Member of the Spanish Congress of Deputies
- Incumbent
- Assumed office 2008

Mayor of Cartagena
- Incumbent
- Assumed office 1995

Member of the Murcian Regional Assembly
- In office 1991–1995

Personal details
- Born: 24 November 1955 (age 70) Lugo, Spain
- Party: People's Party (PP)
- Other political affiliations: Popular Alliance (1987–1989)
- Spouse: Married
- Children: 2
- Profession: Lawyer, Politician

= Pilar Barreiro =

Spanish politician (born 1955)

Pilar Barreiro Álvarez (born 24 November 1955, in Lugo, Spain) is a Spanish politician who belongs to the People's Party (PP).

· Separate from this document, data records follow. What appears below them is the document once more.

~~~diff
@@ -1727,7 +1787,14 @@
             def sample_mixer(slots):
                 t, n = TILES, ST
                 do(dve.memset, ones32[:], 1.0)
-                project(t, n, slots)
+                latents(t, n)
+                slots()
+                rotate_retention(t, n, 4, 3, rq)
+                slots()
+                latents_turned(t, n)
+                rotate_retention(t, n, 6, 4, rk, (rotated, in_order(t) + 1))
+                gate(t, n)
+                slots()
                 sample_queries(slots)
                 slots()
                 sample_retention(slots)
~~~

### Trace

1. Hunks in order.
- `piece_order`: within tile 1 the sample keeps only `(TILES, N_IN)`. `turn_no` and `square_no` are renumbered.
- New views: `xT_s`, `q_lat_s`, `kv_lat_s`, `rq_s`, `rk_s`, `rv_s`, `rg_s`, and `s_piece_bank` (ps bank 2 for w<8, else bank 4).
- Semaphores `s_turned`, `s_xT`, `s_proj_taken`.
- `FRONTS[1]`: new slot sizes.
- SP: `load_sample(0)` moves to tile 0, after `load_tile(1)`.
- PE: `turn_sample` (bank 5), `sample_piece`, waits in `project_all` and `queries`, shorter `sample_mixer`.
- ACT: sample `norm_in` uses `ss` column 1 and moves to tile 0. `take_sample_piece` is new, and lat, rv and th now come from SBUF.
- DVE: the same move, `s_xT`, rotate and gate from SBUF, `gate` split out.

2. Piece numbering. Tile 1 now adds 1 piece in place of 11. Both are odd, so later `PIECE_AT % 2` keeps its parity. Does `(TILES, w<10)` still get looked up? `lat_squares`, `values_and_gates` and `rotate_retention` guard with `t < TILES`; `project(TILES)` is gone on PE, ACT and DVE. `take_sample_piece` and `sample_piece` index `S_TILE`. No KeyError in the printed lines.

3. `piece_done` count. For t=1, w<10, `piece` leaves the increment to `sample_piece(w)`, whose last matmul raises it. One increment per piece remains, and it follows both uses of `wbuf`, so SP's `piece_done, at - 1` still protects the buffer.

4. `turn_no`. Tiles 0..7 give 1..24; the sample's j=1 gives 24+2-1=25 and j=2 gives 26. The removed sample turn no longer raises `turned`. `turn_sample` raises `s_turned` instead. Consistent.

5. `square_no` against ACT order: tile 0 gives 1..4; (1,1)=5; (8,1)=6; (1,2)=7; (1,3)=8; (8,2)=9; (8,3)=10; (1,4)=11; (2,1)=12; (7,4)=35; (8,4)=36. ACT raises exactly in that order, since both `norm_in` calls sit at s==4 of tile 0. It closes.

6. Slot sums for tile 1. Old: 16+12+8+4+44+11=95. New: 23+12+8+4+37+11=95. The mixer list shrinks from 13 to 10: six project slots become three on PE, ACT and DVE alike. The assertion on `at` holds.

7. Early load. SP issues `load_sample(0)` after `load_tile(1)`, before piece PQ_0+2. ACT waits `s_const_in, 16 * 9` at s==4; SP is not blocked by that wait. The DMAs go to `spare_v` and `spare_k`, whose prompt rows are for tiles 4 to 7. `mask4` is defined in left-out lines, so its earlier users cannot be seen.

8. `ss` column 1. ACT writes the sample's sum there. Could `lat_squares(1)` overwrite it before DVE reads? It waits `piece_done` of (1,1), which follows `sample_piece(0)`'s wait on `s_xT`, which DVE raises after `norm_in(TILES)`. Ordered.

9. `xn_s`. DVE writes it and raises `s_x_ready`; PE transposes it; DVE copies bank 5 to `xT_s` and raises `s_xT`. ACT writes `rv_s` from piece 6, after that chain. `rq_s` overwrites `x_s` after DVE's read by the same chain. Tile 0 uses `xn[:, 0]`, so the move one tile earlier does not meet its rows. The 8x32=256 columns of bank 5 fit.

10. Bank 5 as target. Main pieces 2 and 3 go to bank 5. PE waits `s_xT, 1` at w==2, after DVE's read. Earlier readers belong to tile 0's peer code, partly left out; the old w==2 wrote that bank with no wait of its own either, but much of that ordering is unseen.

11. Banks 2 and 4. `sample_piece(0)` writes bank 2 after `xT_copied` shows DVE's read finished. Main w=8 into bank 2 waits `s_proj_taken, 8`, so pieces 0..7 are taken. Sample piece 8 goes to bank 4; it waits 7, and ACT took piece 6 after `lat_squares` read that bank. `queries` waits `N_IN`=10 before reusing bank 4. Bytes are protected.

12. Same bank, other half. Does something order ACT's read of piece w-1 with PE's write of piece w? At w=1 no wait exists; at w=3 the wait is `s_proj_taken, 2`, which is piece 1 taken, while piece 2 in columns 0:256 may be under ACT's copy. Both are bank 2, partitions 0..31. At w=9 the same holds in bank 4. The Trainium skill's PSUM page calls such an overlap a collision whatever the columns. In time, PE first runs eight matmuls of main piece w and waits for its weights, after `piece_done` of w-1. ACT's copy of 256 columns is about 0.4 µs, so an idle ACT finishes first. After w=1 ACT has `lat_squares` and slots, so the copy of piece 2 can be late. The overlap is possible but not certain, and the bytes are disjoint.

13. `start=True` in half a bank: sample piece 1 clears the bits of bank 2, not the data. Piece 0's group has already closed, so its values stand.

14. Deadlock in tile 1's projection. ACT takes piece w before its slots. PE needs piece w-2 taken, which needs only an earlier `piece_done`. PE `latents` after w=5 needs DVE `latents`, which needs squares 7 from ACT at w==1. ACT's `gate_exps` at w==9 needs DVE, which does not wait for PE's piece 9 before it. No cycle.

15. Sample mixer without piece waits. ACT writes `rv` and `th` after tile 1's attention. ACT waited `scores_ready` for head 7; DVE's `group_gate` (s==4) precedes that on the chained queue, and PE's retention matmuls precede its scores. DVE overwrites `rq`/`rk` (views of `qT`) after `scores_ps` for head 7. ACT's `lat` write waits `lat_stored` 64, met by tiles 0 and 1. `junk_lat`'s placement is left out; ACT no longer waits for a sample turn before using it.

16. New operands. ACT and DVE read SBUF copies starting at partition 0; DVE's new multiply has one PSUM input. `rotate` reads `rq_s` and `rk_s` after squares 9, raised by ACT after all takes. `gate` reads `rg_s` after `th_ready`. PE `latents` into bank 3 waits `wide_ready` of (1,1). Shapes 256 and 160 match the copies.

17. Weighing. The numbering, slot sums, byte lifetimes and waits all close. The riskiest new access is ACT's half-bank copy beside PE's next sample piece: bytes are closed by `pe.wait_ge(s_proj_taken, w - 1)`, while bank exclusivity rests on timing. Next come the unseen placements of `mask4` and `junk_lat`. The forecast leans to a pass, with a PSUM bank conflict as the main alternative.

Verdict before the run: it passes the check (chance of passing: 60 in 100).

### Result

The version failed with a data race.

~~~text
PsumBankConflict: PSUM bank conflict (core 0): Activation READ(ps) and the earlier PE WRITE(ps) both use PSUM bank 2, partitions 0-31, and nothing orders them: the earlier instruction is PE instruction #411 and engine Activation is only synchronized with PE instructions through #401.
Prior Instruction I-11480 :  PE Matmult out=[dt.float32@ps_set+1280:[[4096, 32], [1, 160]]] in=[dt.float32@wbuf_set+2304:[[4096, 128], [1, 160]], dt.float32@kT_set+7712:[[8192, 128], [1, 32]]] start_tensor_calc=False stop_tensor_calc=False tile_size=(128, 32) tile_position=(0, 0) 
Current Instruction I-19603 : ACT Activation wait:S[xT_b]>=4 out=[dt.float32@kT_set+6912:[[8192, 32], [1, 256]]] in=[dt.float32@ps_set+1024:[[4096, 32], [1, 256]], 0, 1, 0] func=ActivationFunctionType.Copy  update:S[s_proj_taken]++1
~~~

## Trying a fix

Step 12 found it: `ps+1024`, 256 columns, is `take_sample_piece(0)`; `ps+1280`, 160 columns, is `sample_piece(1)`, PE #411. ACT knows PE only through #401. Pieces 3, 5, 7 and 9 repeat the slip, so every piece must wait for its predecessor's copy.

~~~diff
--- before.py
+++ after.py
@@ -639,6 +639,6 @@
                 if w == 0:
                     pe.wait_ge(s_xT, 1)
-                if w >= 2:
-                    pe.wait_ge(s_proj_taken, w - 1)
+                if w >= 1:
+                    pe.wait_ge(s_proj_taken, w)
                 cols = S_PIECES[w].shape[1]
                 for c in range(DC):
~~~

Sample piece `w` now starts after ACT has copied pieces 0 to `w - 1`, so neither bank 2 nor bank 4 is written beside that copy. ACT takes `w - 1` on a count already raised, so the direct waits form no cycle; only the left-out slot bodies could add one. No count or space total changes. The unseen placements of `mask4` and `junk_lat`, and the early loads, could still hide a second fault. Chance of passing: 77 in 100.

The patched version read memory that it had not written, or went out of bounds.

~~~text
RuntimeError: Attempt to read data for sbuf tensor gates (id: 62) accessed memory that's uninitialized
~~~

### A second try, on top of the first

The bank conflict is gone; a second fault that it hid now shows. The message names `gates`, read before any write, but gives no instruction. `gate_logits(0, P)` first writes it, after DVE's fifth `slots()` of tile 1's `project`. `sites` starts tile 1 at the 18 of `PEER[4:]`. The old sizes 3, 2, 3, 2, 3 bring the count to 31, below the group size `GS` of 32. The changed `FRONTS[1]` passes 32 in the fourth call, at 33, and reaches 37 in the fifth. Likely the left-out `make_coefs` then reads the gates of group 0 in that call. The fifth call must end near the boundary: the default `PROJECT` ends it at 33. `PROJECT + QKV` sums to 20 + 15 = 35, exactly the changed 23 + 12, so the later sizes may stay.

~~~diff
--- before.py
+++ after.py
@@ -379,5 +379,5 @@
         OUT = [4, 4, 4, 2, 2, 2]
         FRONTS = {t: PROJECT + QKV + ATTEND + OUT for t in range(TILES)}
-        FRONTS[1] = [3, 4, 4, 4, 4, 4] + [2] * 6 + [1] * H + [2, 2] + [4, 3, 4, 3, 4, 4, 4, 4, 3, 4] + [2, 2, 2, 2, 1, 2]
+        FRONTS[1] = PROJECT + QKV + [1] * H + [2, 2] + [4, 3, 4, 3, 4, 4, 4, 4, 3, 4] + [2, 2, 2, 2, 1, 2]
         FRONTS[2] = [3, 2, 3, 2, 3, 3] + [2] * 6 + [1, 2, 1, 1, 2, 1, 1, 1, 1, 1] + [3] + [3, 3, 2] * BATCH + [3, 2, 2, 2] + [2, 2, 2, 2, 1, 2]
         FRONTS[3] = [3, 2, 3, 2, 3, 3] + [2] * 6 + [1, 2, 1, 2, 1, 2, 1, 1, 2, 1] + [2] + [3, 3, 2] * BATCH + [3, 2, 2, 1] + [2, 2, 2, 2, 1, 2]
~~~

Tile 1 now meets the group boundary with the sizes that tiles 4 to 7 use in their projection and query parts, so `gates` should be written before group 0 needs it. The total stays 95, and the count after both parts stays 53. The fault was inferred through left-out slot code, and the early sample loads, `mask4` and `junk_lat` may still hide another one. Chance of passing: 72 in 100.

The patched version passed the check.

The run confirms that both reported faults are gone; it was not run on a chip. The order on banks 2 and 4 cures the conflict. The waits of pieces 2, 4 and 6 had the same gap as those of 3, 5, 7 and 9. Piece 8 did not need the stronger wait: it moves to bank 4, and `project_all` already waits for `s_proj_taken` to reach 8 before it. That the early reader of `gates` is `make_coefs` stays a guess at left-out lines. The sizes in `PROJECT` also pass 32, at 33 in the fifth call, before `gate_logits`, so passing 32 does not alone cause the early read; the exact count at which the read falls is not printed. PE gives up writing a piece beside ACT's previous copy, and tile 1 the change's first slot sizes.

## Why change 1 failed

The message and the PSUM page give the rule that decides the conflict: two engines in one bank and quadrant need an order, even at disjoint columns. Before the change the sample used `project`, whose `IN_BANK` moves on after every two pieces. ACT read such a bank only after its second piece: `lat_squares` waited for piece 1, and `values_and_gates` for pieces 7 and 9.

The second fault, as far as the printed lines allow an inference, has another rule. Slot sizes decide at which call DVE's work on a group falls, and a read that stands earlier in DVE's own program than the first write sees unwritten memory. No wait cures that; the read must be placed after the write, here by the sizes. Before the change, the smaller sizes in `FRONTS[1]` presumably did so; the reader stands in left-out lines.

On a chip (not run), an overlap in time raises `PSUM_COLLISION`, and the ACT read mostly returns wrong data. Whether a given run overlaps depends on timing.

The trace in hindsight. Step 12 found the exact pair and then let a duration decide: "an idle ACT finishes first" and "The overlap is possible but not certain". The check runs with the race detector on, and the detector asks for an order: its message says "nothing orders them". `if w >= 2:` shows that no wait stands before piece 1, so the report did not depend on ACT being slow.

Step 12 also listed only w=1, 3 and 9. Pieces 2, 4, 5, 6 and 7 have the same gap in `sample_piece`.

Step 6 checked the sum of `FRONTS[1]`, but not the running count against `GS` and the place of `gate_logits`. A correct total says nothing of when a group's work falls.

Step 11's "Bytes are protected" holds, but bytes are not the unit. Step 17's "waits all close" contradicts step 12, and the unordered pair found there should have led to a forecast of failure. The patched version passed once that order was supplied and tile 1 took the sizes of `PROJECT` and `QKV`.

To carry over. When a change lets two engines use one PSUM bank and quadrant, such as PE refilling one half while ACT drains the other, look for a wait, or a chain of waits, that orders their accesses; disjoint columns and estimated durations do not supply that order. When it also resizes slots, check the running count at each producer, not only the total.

Married with two children, Barreiro graduated in law. She joined the Popular Alliance in 1987 and this became the current PP in 1989. She was elected to the Murcian Regional Assembly in 1991 and served a four-year term. In 1995 she became the first female Mayor of Cartagena and has remained Mayor since then.

In 2008, she was chosen to head the PP list for the Spanish Congress of Deputies for Murcia region and the list obtained the highest vote share of all districts for any party.

In 2017, she is accused of embezzlement, corruption, and disclosure of confidential information.